1872. Begins attendance at Putnam Female Seminary, living with her grandmother at her home, the Stone Academy, in Zanesville, Ohio.

1880, summer: travels with father to visit mining camps near Summit, Colorado; fall and winter: in the company of her father visits theater in New York and Washington.

1881-2. Relocates to Staten Island and New York City, staying with family friends while she looks for stage work. Accepts position with James O'Neill's touring company.

1883-5. Actress for Boston Museum Theatre.

1885, January 12. Marries fellow actor George Richmond Parks in private ceremony in Salem, Massachusetts. When her manager finds out about their marriage, Robins's contract is not renewed.

1885, October. Death of ER's grandmother, Jane Hussey Robins, in Zanesville, Ohio.

1885, December. Triumphal appearance of ER in the Zanesville Opera House, playing Mercedes in James O'Neill's Count of Monte Cristo. She hears later that night of her father's journey to deliver her mother to a mental asylum.

1886, fall. Resigns from O'Neill's Monte Cristo tour when her sister, Una (Eunice) dies in Florida.

1887, May 31. George Parks drowns himself in the Charles River, Boston. His body is discovered two weeks later.

1887-8. On tour across America with the Edwin Booth and Lawrence Barrett company.

1888. Released from her acting contract in San Francisco, returns to the East Coast by way of Central America. Travels with Sarah Bull to London and Norway. With encouragement from actor-manager Herbert Beerbohm Tree, decides to stay in London.

1890. First Publication: "Across America with 'Junius Brutus Booth'," published in the July issue of The Universal Review Vol. VII, No. 27 (July 1890), 375-392.

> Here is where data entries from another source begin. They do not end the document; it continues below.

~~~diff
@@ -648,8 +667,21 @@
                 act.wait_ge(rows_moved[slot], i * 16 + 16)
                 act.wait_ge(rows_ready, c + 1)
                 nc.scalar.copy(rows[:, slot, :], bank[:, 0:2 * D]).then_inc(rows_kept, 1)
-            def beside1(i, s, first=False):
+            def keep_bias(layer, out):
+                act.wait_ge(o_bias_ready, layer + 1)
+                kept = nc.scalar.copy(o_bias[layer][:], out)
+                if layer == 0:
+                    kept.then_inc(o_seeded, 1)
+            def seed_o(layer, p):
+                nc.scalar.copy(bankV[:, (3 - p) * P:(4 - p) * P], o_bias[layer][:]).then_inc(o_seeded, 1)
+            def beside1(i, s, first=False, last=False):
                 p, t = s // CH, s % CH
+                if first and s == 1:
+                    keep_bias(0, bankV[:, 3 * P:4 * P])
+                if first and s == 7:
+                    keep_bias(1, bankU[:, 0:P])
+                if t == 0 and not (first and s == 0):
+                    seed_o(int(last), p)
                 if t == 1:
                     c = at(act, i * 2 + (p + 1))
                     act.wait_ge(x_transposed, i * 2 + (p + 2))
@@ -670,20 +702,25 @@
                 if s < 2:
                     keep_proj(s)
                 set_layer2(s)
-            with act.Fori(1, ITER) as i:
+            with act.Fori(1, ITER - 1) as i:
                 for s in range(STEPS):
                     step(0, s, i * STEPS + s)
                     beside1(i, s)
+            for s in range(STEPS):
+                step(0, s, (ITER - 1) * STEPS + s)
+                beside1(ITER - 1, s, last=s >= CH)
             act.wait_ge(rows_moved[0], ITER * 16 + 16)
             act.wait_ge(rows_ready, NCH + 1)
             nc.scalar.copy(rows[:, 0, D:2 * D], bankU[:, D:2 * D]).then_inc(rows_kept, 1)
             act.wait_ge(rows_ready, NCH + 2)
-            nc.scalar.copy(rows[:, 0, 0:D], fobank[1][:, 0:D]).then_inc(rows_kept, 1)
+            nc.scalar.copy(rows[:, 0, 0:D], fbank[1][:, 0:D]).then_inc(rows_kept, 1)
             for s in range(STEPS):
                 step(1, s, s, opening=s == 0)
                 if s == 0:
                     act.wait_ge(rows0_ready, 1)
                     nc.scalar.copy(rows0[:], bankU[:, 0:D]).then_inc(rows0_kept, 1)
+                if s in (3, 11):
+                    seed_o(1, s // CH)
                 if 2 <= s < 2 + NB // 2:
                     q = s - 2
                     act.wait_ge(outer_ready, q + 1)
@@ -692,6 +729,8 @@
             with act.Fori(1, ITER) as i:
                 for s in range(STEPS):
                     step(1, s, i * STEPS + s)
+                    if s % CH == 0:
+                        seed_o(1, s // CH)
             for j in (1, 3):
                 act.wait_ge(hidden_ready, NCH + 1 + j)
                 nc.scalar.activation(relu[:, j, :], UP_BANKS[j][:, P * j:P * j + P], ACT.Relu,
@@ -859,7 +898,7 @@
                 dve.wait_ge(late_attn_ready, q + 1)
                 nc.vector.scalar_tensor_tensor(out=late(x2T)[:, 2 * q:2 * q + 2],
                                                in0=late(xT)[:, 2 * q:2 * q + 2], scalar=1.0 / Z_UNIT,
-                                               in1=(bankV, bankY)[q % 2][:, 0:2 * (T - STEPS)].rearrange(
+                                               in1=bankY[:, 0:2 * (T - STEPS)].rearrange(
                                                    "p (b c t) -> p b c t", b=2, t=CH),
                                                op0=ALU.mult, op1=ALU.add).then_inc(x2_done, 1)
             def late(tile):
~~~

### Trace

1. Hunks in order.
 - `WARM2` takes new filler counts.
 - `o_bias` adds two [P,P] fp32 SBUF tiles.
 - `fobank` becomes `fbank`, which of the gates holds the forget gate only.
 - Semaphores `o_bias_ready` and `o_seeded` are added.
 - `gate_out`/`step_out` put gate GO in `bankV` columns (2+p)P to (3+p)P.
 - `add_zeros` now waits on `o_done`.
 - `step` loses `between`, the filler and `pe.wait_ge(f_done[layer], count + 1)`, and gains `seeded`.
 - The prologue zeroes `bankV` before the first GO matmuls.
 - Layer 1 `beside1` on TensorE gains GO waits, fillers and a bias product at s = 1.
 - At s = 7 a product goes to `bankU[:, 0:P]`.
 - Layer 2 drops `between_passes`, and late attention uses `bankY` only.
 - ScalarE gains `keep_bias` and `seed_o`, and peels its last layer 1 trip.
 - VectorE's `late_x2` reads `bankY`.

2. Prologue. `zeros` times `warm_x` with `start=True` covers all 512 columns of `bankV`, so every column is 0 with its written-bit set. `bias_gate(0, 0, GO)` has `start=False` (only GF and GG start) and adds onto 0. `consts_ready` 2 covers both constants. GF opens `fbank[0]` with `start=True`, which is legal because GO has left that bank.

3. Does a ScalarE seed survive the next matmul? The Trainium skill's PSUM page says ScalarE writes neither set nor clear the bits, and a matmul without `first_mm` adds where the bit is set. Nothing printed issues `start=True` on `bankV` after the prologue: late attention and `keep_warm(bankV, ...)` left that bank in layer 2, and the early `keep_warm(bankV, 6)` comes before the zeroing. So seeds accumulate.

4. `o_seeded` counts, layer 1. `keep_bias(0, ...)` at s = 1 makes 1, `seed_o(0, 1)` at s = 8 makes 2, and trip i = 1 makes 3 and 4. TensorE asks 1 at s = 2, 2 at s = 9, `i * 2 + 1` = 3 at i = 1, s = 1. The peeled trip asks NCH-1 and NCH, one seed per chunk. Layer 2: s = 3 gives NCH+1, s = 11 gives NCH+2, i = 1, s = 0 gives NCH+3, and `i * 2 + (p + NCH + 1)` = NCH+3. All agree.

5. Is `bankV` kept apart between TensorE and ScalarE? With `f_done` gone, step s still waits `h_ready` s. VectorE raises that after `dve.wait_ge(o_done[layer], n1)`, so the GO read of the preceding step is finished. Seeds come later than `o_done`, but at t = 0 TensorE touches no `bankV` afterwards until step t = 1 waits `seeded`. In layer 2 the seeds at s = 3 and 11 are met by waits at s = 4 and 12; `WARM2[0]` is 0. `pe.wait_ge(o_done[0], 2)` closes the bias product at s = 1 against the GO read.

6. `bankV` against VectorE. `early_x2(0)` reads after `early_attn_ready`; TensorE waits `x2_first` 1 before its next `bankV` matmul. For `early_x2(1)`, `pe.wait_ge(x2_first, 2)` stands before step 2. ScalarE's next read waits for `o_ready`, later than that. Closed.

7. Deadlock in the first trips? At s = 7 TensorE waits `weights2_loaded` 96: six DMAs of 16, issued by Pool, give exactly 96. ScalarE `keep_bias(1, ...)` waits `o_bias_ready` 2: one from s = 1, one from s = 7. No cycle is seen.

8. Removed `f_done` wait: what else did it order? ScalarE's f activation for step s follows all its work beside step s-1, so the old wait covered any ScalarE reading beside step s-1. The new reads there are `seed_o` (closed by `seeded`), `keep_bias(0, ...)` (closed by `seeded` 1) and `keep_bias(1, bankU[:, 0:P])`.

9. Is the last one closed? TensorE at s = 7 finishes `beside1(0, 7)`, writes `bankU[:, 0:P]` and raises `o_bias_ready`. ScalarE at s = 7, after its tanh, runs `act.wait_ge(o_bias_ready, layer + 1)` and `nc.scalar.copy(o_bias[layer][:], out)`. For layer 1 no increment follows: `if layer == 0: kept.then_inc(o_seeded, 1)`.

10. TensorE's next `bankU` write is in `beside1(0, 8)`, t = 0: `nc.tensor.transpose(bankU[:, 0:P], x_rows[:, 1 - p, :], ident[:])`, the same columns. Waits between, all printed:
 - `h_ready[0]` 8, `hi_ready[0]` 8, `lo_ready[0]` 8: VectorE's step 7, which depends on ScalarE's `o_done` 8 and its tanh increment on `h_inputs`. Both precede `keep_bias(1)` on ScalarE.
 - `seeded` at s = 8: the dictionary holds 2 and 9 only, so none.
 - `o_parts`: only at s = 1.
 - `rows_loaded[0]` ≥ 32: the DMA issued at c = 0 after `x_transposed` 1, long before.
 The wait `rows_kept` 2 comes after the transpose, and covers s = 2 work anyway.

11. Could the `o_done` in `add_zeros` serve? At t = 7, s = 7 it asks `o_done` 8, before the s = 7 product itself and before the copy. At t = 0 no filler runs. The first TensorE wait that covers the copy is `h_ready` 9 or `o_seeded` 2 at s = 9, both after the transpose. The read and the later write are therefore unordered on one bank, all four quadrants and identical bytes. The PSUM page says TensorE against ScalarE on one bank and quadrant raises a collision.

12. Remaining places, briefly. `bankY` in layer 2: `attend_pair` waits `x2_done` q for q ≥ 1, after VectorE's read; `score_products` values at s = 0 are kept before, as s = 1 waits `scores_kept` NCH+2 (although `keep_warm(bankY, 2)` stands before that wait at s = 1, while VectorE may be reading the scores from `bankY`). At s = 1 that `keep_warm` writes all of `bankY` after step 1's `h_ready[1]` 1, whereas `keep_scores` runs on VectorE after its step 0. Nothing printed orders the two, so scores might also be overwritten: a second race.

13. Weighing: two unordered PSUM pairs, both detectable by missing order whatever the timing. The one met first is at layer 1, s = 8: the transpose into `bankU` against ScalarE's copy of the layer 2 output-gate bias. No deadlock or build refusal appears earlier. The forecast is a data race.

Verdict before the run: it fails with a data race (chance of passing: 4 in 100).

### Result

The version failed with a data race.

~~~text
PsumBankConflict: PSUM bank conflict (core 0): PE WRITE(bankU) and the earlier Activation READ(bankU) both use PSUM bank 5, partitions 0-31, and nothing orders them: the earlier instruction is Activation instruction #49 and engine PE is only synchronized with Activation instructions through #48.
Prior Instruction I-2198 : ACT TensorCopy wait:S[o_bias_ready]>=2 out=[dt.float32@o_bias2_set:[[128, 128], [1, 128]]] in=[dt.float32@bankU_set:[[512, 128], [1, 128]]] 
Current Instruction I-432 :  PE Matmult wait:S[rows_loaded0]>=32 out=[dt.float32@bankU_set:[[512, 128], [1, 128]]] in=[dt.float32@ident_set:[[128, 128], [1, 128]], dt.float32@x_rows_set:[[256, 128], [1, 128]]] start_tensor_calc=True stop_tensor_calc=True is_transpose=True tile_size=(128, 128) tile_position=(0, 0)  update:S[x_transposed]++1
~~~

1890. Visits Passion Play in Oberammergau, secures part in The Sixth Commandment, arranges for her brother Vernon to study medicine in London.

1891, January. Plays Mrs. Linde in matinée production of A Doll's House. Meets Henry James.

1891, April. Ibsen's Hedda Gabler co-produced with fellow American actress, Marion Lea, Robins playing Hedda.

1892, fall. Begins first full-length fiction, The Coming Woman," unfinished.

1893. Alan's Wife (with Florence Bell). London: Heinemann. Robins plays the title role in the Independent Theatre's production. Several editions exist online.

1893, April. Charles E. Robins dies. ER organizes the Ibsen Repertory Series, for which she plays the parts of Hedda Gabler, Hilda Wangel, Rebecca West, Agnes Brand.

1894, January. Anonymous publication of first short story, "A Lucky Sixpence," New Review, 10, no. 56 (January, 1894), 105-126.

1894, June. Anonymous publication of short story, "Dedicated to John Huntley," New Review, 10, no. 61 (June, 1894), 746-758.

1894. George Mandeville's Husband. London: Heinemann. Published under the pseudonym C. E. Raimond. Hathi Trust makes this title available, George Mandeville's Husband.

1895. The New Moon. London: Heinemann. New York: D. Appleton and Company. Published under the pseudonym C. E. Raimond. Hathi Trust makes this title available, The New Moon.

1895 August. Chapman's Magazine publishes the C. E. Raimond story, "Confessions of a Cruel Mistress." (volume 1, No. 4, 361-79)

1895. September. Short story " Miss de Maupassant" appears in The New Review (Vol. 13, No. 76), 233-247

1896. Below the Salt and Other Stories. London: Heinemann. Printed in the U.S. as "The Fatal Gift of Beauty" and Other Stories. Chicago: H. S. Stone and Co. Both editions published under the pseudonym C. E. Raimond. Hathi Trust makes available a public domain text of this work, Fatal Gift of Beauty and Other Stories

1897. The New Century Theatre formed in London.

1898, March. Performs Hedda Gabler in New York. Travels on to Jacksonville, Illinois, to visit Hannah Robins in Oak Lawn asylum. Her brother Vernon later credits ER for convincing their uncle that Hannah should be released.

1898, May. C. E. Raimond short story, La Bellerieuse, published in Pall Mall Magazine.

1898, November. The Open Question: A Tale of Two Temperaments. London: Heinemann. First edition published under the pseudonym, C. E. Raimond. Her identity is disclosed in the press shortly afterwards. Leipzig, 1899; New York, Harper and Brothers, 1899. Project Gutenberg's edition: 1899.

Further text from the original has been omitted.